Of course I still have plenty of things to learn about bzr (how to handle bugs etc. properly) but I believe it's a good time to bite the bullet now than later.

As Google Code, so does Launchpad offer code browser and an issue tracker. Furthermore Launchpad has specific support for blueprints, translations (gettext) and dynamic FAQ (answers). Interestingly it supports cross-project bug reports. This is an important feature for a library. Applications that happen to use it and have their project site at Launchpad can point bug reports dealing with the library directly to it.

Of course it's not all happy, happy, joy, joy. Google Code offers a really nice wiki. This is something that Launchpad does not support. Yet, anyway. Also while blueprints are nice as they allow the users and developers alike to specify features and discuss on them, the page describing the blueprint has to be placed on some external place (say, wiki again?). This is not a problem, just an annoyance. I opened a wiki for the project at http://scocca.wik.is/ .

For time being the idea is that the site will contain the descriptions of blueprints. There is not much information yet though. The motivation behind writing these blueprints is simple. It should be easy to transform these into real documentation. Furthermore they may help to see oversights in design (it's hard to see certain issues while you are delving in the code). And as a bonus the whole process becomes more transparent meaning that the ideas are not just in my head or in the code but in actual, readable documentation. :)

Note that I am not saying Google Code is bad and you should not use it. On the contrary. I think it is an excellent service you should take advantage of particularly if you don't mind using SVN and don't care about the specific infrastructure Launchpad provides.

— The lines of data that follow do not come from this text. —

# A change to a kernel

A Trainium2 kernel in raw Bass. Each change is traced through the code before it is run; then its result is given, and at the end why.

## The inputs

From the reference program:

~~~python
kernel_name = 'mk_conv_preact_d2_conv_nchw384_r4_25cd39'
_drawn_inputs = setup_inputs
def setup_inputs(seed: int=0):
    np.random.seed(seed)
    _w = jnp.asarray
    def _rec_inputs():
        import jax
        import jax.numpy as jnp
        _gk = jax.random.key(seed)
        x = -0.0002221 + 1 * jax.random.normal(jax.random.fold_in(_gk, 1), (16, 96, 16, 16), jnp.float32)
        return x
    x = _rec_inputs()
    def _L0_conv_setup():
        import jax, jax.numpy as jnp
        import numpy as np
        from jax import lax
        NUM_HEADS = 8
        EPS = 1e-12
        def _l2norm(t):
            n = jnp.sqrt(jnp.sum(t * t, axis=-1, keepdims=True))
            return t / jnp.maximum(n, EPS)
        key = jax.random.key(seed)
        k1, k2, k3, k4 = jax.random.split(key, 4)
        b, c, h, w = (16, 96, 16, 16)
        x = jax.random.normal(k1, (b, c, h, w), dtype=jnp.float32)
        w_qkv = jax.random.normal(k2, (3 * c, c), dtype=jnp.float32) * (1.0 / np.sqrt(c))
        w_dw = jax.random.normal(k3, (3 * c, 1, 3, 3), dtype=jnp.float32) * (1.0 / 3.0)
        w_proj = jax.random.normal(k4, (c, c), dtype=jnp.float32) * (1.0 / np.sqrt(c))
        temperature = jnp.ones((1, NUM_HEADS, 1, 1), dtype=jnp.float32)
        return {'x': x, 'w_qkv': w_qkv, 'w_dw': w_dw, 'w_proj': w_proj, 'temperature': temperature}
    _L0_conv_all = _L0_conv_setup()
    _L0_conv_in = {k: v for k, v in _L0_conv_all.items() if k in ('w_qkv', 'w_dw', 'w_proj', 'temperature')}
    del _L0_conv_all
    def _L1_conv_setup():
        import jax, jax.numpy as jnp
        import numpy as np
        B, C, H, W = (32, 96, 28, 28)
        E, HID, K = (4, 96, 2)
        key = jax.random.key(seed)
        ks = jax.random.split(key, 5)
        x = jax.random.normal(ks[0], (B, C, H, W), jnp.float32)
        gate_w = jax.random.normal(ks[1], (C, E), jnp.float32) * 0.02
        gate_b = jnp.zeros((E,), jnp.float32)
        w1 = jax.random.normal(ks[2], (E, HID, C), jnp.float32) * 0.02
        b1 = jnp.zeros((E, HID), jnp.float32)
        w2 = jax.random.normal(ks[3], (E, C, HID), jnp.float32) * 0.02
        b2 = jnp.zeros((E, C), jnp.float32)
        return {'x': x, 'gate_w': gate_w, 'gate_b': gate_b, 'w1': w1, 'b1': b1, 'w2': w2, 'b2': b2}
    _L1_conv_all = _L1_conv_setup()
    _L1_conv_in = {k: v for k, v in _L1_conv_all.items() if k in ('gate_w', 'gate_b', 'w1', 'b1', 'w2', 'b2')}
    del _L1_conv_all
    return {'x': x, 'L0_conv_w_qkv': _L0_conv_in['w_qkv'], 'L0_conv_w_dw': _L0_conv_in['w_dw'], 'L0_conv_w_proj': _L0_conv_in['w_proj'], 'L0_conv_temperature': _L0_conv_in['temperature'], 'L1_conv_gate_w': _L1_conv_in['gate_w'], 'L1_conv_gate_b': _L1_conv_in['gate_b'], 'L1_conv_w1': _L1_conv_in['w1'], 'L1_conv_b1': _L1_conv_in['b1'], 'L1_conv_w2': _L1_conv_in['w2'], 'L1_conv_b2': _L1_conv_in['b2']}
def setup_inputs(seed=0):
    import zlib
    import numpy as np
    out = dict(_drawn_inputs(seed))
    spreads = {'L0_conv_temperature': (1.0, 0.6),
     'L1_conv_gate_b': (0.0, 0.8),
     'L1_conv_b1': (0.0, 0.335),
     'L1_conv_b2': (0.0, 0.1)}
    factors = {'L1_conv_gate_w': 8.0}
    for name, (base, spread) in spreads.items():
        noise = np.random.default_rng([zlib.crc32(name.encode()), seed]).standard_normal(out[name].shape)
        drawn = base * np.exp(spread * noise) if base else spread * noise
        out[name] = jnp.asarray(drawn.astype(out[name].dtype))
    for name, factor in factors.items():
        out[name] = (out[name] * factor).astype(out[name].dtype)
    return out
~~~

If you want to get started with Launchpad, check out https://wiki.ubuntu.com/LaunchpadStepByStepInstructions. It may seem a bit strange first with whoamis, push and pull but it actually slowly begins to make sense I hope. :)

My coding time has been severely limited by other duties. I hope to sketch out a style system (think CSS) during the weekend to the wiki and perhaps in code form too. The idea is that this system separates the width/height aspect out of the user interface structure definition. I think this clarifies the design a bit while the user has to provide one extra definition. At minimum the definition gives default style settings such as minimum widths and heights, background colors and such. In that way it will clean up configuration part as well.

There is plenty to do before I dare to release first public version but it's getting there each small step at a time. After all I need to have something to write for the next blog post at least. :)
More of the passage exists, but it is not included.